Charles Ives’s rambling Concord Sonata, published in 1920, is a famously intractable, inaccessible piece. So difficult that certain chords can only be sounded by lowering a wooden plank onto the piano keyboard, it baffles, moves and astounds by turns. As with much of Ives’s more outré work, one wonders if he knew exactly what this near-unplayable music would ever sound like. Henry Brant’s orchestral reimagining of the work, written between 1958 and 2004, doesn’t solve any structural problems, but hearing Ives’s craggy dissonances played on loud brass is thrilling, and the homely introspection of the opening to The Alcotts nicely caught – listen out for the Beethoven quotations shortly afterwards. Brant’s orchestration is more polished and idiomatic than genuine Ives – listen to a bold performance of the Fourth Symphony and the effect should be wild and chaotic. But Brant’s orchestral colours mean that the piece sounds far more sophisticated – melodies emerge more clearly, and there’s a feeling of lightness and space.

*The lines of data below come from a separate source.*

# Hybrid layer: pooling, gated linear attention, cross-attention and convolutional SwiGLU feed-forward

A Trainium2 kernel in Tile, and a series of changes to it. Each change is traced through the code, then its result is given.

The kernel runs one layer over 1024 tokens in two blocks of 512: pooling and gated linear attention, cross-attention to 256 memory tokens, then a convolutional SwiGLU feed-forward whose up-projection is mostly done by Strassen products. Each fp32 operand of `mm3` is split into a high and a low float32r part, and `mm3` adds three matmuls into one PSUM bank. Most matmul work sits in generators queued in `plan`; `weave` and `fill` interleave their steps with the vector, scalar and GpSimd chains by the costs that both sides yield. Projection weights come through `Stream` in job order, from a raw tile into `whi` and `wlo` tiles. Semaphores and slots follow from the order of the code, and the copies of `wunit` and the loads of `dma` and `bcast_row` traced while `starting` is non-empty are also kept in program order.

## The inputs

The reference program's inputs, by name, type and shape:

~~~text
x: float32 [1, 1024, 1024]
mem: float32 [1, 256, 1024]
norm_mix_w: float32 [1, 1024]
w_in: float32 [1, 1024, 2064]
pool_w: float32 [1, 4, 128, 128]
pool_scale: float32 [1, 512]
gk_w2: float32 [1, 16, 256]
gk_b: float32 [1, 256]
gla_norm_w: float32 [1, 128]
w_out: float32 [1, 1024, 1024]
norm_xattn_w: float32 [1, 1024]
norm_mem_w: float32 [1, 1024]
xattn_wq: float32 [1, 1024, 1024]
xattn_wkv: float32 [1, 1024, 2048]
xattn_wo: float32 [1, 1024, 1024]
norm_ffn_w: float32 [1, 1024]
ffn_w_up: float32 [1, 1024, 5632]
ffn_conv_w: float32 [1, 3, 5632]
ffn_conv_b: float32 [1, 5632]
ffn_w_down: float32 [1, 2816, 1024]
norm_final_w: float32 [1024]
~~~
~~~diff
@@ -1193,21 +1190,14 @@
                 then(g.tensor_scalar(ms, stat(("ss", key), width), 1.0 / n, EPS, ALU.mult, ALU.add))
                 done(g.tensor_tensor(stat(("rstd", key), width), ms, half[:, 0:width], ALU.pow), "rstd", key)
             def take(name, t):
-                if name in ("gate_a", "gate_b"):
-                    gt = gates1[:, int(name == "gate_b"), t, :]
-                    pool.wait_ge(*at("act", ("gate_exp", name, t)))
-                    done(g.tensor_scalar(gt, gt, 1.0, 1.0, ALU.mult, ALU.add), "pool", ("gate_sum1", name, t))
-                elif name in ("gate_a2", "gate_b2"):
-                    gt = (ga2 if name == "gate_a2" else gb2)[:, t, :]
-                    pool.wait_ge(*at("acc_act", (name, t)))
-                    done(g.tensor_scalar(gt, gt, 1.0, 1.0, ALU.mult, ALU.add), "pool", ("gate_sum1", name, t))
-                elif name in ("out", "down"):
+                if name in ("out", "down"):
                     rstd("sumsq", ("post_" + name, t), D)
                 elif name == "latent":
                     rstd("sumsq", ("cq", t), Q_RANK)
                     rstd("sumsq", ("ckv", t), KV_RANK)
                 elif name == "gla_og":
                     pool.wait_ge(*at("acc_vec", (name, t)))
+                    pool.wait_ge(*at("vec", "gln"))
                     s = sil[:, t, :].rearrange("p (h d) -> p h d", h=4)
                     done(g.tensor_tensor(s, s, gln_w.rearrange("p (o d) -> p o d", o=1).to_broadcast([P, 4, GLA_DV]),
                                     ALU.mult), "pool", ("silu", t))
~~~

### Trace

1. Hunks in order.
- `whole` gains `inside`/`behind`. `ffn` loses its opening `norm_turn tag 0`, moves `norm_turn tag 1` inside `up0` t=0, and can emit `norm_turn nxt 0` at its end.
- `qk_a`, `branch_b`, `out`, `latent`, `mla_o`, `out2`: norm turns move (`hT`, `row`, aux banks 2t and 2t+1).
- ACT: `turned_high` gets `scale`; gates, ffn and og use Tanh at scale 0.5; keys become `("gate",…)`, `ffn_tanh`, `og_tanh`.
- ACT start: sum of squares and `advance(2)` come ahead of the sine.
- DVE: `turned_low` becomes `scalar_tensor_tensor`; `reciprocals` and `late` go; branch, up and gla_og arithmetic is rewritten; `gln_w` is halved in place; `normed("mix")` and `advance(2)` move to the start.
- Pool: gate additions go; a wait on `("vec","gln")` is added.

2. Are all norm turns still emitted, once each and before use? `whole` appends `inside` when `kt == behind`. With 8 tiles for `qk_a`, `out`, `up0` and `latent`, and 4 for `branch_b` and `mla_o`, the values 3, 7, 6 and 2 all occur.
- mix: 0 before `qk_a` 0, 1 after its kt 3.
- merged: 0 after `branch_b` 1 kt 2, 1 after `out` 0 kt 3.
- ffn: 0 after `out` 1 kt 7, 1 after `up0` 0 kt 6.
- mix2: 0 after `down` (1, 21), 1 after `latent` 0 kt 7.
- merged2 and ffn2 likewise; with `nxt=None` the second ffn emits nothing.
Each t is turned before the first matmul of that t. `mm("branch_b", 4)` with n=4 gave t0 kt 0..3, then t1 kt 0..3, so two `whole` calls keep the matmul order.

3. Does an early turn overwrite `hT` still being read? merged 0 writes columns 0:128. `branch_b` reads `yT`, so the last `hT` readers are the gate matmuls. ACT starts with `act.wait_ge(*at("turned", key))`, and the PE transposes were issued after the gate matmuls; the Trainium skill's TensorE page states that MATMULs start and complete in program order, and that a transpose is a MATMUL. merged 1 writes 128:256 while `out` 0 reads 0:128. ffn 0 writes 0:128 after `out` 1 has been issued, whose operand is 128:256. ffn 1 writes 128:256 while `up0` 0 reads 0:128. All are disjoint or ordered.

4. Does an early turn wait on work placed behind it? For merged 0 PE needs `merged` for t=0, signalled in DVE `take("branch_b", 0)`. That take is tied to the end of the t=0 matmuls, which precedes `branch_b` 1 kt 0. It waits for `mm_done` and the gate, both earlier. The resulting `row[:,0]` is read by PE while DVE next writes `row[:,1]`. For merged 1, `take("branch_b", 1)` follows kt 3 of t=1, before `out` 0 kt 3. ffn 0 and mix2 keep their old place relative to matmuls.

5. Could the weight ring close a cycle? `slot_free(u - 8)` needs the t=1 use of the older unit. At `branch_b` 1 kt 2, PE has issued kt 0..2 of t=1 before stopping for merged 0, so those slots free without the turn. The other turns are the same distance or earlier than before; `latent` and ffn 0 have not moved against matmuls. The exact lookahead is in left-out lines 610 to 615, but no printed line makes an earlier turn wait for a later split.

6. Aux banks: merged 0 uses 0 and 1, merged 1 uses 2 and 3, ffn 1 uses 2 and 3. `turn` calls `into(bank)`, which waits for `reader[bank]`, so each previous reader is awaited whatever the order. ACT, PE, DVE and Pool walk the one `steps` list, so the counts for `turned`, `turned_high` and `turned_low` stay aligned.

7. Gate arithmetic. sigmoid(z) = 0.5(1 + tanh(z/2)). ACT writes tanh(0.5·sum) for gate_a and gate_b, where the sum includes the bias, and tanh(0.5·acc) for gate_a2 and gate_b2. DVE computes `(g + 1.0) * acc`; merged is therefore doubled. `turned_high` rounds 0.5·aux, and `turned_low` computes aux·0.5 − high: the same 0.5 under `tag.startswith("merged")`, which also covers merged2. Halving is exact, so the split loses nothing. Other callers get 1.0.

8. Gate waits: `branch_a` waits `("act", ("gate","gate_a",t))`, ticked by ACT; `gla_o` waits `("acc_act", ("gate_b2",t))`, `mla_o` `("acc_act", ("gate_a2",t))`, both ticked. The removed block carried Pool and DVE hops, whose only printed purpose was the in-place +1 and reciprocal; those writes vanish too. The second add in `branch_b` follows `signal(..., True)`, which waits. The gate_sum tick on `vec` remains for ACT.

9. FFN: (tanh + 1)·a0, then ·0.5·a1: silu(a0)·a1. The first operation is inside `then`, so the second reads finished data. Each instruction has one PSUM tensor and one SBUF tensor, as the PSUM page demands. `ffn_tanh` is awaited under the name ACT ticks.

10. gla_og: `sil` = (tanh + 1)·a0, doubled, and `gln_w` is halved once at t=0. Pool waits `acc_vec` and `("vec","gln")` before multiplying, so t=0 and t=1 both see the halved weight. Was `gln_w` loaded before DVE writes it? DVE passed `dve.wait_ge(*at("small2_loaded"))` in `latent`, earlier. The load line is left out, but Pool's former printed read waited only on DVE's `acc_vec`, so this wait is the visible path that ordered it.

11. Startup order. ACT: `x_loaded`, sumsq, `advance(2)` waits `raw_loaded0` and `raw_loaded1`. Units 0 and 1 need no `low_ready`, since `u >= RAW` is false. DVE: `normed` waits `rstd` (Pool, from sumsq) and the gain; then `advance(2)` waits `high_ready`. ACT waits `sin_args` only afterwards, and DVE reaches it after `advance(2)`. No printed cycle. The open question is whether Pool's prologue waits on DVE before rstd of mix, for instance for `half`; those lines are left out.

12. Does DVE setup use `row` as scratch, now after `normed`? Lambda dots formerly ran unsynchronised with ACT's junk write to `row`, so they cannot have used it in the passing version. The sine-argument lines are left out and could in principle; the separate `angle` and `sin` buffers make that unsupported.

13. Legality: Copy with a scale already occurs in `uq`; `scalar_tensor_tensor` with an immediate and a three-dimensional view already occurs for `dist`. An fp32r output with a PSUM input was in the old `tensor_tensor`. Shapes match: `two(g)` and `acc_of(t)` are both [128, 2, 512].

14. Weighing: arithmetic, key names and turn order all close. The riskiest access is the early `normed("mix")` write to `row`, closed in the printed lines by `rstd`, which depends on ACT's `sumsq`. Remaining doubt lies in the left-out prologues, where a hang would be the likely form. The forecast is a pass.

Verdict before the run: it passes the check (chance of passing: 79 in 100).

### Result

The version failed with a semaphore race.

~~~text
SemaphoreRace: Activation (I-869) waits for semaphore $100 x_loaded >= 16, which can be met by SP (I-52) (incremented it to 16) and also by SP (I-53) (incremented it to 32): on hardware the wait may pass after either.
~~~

Aaron Copland’s rarely heard 1925 Organ Symphony presents fewer problems, unless you’re expecting Appalachian Spring-style folkiness. Copland’s early music can be stark and angular – the more jagged writing here suggests skyscrapers rather than prairies. Copland treats his organ as an orchestral instrument, a beefed-up woodwind soloist. The quiet, pastoral opening leads into a swinging scherzo, but best of all is the longer final movement, its majestic close shocking, haughty and triumphant. Excellent performances and superb, natural-sounding production.

MahlerMahler: Symphony No 8 London Philharmonic Orchestra and Choir, London Symphony Chorus, vocal soloists/Klaus Tennstedt (LPO)

Mahler’s extravagant "Symphony of a Thousand" can only work when it’s led by a believer. Klaus Tennstedt’s live reading, taped by the BBC in 1991 in a Royal Festival Hall barely able to contain the sonic shockwaves released, is sensational – a Bernstein-style love-in which convinces on every level. There’s the London Philharmonic’s thrilling delivery – wonderful brass just about staying the course for 87 minutes, and the care with which Mahler’s frequently delicate colours are painted. The opening tutti roar is a stunner, but equally startling is the start of the first movement’s development, tubular bells punctuating string pizzicati and angular march figures in the winds. The movement’s final Gloria patri domino is overwhelming. It's such a surprise then to move to the chillier, Sibelian colours of the second movement’s orchestral prelude, played with devastating rawness by Tennstedt.

The choral sound is rich, weighty and believable, and Tennstedt’s vocal soloists are consistently inspired; I particularly enjoyed hearing Susan Bullock and Jane Eaglen soaring above the massed forces. It’s a work that needs to be heard in concert; this performance grips from the opening organ pedal through to those ecstatic ascending major ninths on trumpets.

mozartMozart: Symphonies Nos 39 & 41 English Baroque Soloists/Sir John Eliot Gardiner (SDG)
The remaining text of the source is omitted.